Kırmızı Elbiseyle Namaz Kılmak
Ebû Cuhayfe (r.a) şöyle buyurur:
“Bir defasında Rasûlullâh (s.a.v) Efendimiz’i kızıl sahtiyandan yayvan küçük bir çadır içinde gördüm. Bilâl (r.a) Rasûlullâh (s.a.v)’in abdest suyunu alıp getirdi. İnsanlar, Efendimiz’in kullandıkları o abdest suyundan almaya koşuşuyorlardı. O sudan her kimin eline bir şey geçtiyse (teberrük için) üzerine sürdü. Ele geçiremiyenler ise arkadaşlarının elindeki ıslaklıktan hissemend oldular. Sonra gördüm ki, Bilâl (r.a) bir harbe (mızrak) alıp (kubbenin dışında bir yere) dikti. Nebiyy-i Ekrem (s.a.v) kırmızı bir hulle (elbise) giyinmiş ve paçalarını kıvırmış vaziyette çıktılar. Harbeye doğru durarak oradaki insanlara namazı iki rekât olarak kıldırdılar. Harbenin önünden insanlar ve hayvanlar gelip gidiyordu.” (Buhârî, Salât, 17)
Şerh:
Ebû Cuhayfe (r.a) anlatıyor: Rasûlullâh (s.a.v) öğle sıcağında Bathâ’ya çıktılar. Abdest alarak öğle ve ikindi namazını ikişer rekât olarak kıldılar. Önlerinde kısa bir mızrak vardı… O arada baktım insanlar kalkmışlar, Efendimiz (s.a.v)’in mübârek ellerini tutuyorlar ve yüzlerine sürüyorlardı. Ben de bir elini tuttum ve o mübârek elini yüzüme sürdüm. Bir de ne göreyim, mübârek eli kardan daha serin ve miskten daha güzel kokulu idi. (Buhârî, Menâkıb, 23; Ahmed, IV, 309)

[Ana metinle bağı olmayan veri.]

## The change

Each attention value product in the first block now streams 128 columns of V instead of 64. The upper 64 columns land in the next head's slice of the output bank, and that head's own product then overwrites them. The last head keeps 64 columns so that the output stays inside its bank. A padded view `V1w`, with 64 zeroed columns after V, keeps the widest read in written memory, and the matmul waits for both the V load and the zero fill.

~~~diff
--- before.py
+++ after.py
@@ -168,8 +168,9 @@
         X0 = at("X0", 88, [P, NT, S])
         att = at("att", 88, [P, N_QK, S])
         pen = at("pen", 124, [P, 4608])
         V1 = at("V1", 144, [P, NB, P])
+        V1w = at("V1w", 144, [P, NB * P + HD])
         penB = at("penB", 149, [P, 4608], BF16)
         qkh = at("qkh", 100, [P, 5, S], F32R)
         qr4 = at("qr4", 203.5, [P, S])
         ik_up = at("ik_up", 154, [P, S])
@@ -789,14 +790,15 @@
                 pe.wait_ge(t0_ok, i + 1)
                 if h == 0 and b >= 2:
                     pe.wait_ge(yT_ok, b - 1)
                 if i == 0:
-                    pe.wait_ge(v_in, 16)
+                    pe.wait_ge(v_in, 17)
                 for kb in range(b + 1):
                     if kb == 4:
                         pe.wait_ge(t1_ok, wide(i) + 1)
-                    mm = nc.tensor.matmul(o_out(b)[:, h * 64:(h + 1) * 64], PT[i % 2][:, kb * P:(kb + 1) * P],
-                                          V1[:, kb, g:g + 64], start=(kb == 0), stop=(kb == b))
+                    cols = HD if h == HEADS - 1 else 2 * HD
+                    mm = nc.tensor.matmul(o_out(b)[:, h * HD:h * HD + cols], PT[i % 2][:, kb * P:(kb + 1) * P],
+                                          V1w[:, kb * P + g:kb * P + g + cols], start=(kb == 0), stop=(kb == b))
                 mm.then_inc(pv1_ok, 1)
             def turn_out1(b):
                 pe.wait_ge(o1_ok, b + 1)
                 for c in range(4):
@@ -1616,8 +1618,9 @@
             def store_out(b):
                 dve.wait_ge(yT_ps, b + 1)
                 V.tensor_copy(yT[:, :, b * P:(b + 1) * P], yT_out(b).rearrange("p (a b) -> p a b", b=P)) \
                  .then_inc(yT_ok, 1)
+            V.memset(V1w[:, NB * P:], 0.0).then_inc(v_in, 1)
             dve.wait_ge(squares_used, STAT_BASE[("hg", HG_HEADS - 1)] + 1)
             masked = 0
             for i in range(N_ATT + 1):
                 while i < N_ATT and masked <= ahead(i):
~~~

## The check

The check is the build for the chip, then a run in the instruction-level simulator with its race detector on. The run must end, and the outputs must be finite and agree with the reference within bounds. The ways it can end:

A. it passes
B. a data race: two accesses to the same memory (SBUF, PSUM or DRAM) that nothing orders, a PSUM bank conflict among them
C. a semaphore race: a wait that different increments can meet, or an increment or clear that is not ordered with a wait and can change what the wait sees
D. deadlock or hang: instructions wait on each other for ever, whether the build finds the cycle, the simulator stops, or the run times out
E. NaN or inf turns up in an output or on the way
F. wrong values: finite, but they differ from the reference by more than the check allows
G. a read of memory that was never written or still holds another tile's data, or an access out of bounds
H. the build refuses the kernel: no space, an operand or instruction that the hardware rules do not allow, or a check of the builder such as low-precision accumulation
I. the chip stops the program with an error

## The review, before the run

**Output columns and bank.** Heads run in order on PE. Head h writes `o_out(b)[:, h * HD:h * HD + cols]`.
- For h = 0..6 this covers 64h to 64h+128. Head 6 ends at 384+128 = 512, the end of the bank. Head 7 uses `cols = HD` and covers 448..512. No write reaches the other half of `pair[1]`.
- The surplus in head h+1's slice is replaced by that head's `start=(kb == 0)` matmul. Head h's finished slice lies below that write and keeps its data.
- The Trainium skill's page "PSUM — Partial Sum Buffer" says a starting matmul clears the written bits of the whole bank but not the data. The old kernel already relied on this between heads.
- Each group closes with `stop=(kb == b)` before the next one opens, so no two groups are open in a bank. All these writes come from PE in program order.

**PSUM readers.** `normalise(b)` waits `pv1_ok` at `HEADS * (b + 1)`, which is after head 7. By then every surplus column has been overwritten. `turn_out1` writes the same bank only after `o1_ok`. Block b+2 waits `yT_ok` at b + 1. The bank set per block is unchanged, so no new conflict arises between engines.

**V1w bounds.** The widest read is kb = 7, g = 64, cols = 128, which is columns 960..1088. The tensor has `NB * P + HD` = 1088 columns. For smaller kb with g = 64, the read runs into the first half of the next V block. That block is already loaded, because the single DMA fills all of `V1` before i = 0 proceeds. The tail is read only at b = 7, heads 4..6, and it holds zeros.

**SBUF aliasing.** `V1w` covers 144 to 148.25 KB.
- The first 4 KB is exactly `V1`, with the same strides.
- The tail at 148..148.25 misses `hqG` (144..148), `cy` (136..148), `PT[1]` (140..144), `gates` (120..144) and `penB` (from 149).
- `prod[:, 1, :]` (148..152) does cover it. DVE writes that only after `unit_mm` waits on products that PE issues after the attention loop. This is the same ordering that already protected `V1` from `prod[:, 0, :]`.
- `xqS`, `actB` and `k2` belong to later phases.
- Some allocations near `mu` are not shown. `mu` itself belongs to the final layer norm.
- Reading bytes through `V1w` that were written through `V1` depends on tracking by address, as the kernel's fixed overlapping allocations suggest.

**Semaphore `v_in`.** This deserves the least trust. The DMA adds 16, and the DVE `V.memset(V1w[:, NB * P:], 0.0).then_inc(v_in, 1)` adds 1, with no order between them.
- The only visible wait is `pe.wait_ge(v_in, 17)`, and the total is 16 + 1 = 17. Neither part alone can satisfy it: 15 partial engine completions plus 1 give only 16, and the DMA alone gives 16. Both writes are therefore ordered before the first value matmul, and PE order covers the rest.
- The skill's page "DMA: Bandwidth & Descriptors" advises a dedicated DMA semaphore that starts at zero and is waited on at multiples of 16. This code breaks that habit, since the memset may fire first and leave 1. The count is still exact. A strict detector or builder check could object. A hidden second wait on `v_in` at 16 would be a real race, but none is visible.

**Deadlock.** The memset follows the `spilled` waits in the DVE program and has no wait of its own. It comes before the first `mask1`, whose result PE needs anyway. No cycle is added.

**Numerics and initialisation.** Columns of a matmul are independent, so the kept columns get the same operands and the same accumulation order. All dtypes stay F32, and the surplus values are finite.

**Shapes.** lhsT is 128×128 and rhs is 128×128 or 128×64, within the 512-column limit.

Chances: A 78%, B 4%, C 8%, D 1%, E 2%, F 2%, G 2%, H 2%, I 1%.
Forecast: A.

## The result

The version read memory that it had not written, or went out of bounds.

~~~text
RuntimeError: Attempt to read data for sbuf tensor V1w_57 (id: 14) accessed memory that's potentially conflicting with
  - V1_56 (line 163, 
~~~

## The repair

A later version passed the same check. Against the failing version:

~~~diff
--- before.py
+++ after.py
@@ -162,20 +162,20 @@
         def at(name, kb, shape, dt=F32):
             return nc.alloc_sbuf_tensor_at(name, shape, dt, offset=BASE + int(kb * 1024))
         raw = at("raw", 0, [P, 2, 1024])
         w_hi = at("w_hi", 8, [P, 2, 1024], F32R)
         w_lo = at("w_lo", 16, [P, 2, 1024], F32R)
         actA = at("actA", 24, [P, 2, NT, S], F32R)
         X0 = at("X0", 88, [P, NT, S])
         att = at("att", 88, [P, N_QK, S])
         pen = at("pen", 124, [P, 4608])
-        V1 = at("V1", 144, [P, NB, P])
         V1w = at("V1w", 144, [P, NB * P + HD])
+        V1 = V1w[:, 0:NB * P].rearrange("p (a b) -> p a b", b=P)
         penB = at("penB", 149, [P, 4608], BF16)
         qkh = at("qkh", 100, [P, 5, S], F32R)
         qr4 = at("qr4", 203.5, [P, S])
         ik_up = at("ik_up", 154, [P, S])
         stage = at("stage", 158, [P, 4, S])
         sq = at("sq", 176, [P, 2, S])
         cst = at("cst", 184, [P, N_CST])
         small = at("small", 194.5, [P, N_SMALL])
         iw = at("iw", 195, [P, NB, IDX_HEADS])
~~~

Bu hadîsteki hâdise, Peygamber (s.a.v) Efendimiz’in Mekke’ye yaptıkları seferlerinden birinde vâki olmuştur. Ya Mekke fethi veya Veda Haccı esnâsındadır. Allah Rasûlü (s.a.v) Minâ’ya yakın Ebtah denilen yerde imişler. Nesâî’nin rivayetine göre, yanlarında kırk kadar sahâbî varmış.

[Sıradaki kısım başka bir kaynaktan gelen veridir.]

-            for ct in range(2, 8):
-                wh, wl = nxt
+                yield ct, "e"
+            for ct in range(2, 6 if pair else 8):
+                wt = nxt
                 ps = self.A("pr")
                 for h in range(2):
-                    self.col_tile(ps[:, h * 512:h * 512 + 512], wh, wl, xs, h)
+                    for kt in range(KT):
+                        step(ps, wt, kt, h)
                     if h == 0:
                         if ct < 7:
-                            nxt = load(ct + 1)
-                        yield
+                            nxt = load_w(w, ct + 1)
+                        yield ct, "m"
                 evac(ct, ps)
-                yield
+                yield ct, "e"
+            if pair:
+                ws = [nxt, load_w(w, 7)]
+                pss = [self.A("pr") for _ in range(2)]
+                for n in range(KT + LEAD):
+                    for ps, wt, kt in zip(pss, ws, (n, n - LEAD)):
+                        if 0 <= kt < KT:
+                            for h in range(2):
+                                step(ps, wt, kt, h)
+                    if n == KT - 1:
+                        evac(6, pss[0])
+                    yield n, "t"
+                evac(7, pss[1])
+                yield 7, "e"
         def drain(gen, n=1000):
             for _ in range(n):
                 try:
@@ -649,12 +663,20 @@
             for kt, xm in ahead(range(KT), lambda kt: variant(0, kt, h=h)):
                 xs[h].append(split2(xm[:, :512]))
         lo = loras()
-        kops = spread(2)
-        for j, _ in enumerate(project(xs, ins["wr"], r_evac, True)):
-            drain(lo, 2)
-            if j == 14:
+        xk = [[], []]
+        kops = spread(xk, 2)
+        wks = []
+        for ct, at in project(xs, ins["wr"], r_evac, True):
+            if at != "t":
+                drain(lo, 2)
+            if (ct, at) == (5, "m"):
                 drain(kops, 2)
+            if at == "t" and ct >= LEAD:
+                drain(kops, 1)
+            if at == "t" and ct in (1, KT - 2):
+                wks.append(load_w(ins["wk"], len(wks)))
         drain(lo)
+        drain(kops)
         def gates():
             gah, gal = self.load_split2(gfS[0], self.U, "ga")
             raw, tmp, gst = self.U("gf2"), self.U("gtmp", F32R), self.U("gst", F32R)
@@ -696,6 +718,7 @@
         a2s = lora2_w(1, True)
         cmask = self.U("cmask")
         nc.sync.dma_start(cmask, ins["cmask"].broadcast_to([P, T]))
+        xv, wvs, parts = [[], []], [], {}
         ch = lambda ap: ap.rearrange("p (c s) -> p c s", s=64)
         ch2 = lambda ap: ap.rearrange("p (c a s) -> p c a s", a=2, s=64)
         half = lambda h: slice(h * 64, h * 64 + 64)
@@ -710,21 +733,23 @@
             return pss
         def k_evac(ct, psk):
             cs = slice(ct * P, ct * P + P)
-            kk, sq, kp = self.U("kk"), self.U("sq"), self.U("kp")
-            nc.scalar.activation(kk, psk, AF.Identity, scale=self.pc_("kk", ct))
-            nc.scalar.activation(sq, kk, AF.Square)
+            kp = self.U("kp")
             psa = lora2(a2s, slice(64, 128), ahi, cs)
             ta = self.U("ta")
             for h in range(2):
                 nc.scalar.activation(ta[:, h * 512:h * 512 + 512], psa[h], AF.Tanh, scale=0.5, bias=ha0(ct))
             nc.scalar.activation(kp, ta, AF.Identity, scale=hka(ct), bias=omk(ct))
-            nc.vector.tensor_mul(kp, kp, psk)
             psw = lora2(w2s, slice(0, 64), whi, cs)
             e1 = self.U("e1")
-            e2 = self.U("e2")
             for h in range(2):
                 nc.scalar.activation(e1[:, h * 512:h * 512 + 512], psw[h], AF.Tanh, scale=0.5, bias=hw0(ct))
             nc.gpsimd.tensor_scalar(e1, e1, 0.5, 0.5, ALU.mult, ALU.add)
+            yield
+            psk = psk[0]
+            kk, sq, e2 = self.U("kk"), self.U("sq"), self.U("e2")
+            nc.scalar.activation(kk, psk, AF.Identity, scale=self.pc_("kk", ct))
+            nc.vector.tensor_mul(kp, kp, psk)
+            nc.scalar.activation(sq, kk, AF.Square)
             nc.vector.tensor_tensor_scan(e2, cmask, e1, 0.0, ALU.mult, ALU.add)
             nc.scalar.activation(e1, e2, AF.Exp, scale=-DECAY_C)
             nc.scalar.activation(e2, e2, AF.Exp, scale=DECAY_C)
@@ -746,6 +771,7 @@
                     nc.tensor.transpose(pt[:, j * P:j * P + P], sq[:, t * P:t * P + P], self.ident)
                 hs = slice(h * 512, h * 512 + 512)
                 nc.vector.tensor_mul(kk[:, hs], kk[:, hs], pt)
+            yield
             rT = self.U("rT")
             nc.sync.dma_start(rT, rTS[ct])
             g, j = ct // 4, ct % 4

Bu hulle -hadîsin lâfzından anlaşıldığına göre- başka renk karışmamış kan kırmızı bir elbise idi. Binâenaleyh bundan, safî kırmızı olan elbise giymenin haram olmadığı, bu tür elbiselerle kılınan namazın câiz olduğu hükmü çıkarılıyor. Ancak Hanefî mezhebi imamları, diğer hadislerden hareketle katıksız kırmızı renkten ibaret elbise giymeyi mekruh kabul etmiştir. Şâfiî mezhebi imamları ise bunu câiz görürler. Aynı şekilde erkeklerin zaʻferan veya safranla boyanmış katıksız sarı renkli elbiseler giymesi de mekruhtur.

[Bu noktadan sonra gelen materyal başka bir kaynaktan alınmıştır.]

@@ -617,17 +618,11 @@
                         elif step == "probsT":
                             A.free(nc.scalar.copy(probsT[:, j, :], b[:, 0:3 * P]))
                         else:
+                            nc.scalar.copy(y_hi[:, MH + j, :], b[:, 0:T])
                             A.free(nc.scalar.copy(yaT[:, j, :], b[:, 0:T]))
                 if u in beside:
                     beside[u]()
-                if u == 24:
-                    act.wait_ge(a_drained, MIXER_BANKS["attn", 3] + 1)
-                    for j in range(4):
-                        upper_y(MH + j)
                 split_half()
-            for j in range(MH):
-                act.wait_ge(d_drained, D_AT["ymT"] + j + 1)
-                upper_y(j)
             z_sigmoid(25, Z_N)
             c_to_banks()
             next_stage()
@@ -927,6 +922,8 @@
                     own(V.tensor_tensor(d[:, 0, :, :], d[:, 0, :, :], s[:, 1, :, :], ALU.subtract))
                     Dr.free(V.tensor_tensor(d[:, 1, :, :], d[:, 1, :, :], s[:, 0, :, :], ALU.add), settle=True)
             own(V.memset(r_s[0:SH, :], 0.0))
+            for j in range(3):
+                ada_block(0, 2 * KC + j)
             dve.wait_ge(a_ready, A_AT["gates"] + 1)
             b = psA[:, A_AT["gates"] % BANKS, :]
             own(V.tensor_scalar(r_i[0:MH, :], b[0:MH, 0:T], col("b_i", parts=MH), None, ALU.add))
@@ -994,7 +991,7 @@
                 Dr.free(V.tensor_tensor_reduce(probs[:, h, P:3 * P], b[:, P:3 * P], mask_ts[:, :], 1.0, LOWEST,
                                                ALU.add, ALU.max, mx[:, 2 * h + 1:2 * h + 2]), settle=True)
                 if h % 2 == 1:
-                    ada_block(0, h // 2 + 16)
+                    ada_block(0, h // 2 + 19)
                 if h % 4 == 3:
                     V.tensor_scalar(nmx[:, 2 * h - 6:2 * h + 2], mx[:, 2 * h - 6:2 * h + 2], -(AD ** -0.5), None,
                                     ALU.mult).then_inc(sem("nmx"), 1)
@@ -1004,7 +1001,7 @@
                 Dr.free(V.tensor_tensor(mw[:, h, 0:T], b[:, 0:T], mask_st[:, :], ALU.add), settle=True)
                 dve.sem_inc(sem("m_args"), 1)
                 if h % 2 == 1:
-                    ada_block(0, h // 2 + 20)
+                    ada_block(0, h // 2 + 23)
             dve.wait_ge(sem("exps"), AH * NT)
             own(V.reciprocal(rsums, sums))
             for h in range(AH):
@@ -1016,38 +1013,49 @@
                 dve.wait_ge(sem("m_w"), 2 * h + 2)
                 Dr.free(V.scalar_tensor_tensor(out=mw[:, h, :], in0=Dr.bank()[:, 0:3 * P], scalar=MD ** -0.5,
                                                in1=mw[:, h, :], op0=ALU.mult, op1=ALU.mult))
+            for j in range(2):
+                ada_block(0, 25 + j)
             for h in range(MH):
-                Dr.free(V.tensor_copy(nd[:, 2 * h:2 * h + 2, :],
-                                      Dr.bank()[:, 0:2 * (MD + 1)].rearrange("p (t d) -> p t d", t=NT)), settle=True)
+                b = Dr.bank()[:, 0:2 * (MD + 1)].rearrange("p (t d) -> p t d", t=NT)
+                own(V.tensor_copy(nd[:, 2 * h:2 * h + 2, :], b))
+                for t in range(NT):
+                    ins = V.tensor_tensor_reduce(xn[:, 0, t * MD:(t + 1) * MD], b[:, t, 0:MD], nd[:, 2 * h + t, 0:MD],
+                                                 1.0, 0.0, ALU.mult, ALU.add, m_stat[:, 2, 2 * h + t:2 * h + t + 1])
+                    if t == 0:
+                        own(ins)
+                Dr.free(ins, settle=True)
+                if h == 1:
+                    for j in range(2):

Efendimiz (s.a.v) ve ashâbı, seferî oldukları için öğle ve ikindiyi ikişer rekât kılmışlardır.
İmâm’ın sütresi cemaatin de sütresi yerine geçer. Efendimiz’in önüne sütre olarak bir harbe dikildiği için onun ötesinden insanların ve hayvanların geçmesi namazlarına bir zarar vermemiştir.